The two neurons in the hidden layer should produce output for different features - try hovering over them and think about how the single feature creates these activations.
Do the weights or the biases differ the most? You can hover over the lines/points or look at their color.
What is the Test Loss noted under output?
Do you think adding more features, neurons, or layers will improve the classification?

Exercise 33-2

We may need more features. Try adding the input node capturing the X2 feature and run this model for 200 epochs.

Is the Test Loss better now (Test Loss is the loss function of the test data).
The Output prediction is quite different now; look at the neurons and consider how adding the X2 Feature changed the other neuron outputs.
It seems to have quite a different fit - will adding more neurons make it even better?

Exercise 33-3

Two neurons may not allow for enough flexibility. Add more neurons to the hidden layer and run the model for 200 epochs.

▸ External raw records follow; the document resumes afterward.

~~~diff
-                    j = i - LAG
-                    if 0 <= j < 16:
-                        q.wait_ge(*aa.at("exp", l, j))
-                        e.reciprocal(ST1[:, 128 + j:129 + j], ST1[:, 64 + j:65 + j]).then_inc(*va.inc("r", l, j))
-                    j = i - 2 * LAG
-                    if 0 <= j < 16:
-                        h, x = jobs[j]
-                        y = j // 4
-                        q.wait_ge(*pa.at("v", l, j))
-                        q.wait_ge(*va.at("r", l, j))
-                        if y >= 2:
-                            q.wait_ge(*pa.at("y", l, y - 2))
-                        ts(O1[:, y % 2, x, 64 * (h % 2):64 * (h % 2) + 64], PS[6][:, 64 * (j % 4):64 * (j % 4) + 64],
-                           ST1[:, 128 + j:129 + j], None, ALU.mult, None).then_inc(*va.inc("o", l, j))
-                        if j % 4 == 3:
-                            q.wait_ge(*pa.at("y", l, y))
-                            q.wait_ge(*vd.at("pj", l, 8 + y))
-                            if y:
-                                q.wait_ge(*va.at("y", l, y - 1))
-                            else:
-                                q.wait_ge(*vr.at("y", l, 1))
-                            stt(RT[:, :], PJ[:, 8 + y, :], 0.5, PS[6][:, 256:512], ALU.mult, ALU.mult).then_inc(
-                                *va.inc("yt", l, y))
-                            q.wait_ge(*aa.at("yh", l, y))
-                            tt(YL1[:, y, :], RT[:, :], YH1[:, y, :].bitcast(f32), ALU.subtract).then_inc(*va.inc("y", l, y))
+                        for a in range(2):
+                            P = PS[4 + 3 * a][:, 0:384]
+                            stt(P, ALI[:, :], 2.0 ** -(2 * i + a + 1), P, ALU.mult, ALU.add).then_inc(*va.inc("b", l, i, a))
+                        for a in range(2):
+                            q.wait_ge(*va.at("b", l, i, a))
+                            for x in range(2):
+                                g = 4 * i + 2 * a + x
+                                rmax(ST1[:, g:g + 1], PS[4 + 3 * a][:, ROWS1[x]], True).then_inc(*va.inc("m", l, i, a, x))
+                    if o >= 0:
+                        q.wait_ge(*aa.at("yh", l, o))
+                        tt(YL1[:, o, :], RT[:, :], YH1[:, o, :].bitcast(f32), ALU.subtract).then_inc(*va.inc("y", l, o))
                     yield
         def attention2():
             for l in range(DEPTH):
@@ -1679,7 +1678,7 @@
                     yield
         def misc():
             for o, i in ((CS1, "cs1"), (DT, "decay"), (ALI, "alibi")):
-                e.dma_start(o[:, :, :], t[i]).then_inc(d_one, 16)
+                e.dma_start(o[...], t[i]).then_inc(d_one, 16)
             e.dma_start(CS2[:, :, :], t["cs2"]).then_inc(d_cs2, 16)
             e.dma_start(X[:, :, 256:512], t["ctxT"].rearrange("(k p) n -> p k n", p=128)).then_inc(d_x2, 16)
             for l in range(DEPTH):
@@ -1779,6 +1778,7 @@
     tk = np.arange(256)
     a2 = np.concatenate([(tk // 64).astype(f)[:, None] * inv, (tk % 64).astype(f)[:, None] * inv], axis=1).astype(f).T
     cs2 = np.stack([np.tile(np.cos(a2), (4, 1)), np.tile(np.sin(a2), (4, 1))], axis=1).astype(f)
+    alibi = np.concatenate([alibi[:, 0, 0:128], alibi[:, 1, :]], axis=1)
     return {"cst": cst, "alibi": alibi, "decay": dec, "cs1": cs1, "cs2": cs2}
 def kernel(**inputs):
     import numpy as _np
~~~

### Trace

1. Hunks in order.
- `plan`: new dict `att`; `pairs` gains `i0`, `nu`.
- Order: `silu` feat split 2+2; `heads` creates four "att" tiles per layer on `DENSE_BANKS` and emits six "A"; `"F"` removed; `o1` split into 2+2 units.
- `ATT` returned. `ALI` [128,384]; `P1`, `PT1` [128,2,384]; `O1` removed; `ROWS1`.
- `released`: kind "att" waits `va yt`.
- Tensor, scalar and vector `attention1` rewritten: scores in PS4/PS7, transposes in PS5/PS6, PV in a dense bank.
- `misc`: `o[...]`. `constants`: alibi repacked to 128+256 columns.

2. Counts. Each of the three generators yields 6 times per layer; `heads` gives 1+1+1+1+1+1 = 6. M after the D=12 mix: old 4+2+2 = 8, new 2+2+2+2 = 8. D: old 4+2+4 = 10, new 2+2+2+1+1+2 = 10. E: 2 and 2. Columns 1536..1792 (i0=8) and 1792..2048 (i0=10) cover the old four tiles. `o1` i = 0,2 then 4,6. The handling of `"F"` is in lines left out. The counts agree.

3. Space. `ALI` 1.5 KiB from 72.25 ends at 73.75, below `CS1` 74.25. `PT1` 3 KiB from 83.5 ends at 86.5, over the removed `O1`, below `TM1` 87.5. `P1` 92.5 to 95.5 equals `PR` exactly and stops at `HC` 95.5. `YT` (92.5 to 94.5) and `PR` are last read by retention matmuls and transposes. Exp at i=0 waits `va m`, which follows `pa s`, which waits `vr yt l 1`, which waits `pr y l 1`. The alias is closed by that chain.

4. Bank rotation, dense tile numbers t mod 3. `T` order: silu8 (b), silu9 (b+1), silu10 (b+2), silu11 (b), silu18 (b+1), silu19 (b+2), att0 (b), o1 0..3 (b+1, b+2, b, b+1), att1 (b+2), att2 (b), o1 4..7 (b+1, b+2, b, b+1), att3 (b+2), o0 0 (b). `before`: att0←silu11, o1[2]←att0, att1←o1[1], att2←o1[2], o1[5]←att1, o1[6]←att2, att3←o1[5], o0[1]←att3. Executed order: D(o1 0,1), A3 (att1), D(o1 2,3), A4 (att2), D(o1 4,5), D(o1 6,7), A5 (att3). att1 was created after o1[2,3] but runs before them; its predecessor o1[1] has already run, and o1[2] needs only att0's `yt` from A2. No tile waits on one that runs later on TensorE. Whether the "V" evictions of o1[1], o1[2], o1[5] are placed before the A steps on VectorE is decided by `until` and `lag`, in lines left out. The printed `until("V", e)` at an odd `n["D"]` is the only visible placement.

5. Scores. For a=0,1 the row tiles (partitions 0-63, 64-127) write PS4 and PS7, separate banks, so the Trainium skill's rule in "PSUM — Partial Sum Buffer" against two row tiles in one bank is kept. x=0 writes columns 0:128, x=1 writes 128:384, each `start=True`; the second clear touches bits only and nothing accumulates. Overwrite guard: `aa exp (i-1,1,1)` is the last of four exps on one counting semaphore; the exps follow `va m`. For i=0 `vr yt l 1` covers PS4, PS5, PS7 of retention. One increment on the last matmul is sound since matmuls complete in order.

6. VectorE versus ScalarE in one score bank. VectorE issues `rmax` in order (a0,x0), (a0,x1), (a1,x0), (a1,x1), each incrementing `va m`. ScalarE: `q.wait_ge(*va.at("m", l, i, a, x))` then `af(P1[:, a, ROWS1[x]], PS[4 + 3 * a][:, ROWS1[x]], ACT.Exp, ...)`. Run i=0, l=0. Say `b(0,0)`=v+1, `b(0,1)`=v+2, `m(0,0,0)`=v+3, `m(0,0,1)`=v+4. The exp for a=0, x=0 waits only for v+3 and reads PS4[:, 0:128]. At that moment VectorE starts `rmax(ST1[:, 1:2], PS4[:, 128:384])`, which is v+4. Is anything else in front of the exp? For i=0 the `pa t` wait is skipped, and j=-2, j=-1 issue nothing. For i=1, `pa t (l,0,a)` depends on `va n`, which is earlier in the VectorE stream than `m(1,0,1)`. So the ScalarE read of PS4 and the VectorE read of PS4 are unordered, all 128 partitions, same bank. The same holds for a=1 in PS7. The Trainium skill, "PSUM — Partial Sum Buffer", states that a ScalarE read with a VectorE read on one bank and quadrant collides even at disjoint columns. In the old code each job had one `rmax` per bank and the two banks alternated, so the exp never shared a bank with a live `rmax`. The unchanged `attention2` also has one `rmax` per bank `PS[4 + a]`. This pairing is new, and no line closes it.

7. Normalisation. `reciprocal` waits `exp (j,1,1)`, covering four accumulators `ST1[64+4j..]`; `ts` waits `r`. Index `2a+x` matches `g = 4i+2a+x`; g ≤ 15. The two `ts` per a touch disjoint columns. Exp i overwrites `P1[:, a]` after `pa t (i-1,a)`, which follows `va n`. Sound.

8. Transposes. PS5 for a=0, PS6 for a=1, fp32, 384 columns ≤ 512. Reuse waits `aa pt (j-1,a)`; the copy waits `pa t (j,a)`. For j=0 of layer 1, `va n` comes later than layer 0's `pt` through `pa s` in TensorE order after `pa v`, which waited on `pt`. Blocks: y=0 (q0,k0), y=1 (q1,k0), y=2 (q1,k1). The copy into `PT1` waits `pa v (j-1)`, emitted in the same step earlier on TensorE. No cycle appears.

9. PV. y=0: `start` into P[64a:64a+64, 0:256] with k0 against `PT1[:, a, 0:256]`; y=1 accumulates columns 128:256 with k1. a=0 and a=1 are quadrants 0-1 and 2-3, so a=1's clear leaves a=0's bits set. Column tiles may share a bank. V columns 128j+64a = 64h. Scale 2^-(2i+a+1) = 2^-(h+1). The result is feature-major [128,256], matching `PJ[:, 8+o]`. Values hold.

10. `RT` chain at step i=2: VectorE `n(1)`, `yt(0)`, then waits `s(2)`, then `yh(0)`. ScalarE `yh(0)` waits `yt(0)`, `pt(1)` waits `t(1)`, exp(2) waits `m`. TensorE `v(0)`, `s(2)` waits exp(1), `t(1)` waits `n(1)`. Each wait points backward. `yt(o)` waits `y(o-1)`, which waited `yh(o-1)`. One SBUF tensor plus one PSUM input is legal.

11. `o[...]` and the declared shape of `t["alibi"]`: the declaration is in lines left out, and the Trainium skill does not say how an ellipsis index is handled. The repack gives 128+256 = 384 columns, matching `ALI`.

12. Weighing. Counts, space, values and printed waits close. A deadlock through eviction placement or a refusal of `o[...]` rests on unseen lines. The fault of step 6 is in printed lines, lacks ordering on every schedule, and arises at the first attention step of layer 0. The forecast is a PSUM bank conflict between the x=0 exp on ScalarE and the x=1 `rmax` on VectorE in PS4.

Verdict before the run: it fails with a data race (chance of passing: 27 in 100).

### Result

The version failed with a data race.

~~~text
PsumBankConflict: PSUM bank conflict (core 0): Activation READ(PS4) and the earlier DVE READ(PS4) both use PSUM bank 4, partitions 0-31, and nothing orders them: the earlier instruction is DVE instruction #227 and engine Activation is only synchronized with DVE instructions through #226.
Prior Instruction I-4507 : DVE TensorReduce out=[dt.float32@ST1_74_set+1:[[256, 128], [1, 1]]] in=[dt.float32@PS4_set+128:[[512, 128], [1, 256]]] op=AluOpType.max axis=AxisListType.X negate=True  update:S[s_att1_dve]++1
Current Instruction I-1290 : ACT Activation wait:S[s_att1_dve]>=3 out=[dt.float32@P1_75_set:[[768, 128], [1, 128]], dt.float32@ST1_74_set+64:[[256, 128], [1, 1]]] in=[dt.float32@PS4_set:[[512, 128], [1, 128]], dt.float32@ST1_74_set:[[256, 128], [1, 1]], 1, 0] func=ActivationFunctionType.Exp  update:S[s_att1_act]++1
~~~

How many neurons must you add to gain Test Loss under > 0.005?

Exercise 33-4

Now lets see how good you are:

Challenge: How low can you go in total Neurons and Features and still produce a good fit (Test Loss under 0.005)? Consider which features work well with the data especially.
Challenge: Try creating a model that performs poorly despite having at least three features and four neurons (poorly being Test Loss over 0.1).

Exercise 33-5

The ring-shaped classification problem is relatively easy (for neural networks). Now, it is time to challenge it with a more complex problem. Pick the spiral pattern (bottom left option under Data). This pattern is much more complicated, so a Test Loss below 0.05 (rather than 0.005) is good. Using more Features and Neurons will also take longer for each epoch, so you need to be more patient. It also requires more Epochs to train, so wait for 500-1000 Epochs before deciding how well the network performs. While you wait, you can watch the Test Loss graph in the output panel.

Try fitting a model using all features, and decide how many neurons and layers to use. How many neurons do you need to do a good fit? Hint: You may need more than one hidden layer.
Look at the neurons in the last layer - does any of the neurons reflect the spiral of the data well?
Try removing some of the features the network uses the least - does it still perform well?
Summarize the changes you had to make to the network to make it fit the spiral data. Do these changes capture the non-linear pattern in the data?

Exercise 33-6

Let’s wrap up with a different kind of problem - regression. In contrast to classification, we do not try to predict a discrete class but rather a specific numerical value. At the top left, click on problem type and choose “Regression”. Of the datasets, pick the more difficult dataset to the right, listed as “Multi Gaussian”. Include only the X1 and X2 features, but try different network architectures. Let the training run between 200 and 500 Epochs when testing your network.

Can you get the Test Loss below 0.005 with only a single hidden layer?
Does adding more hidden layers improve the model?
Which additional features enhance the model the most?
Does the addition of some features only improve models with more than one hidden layer?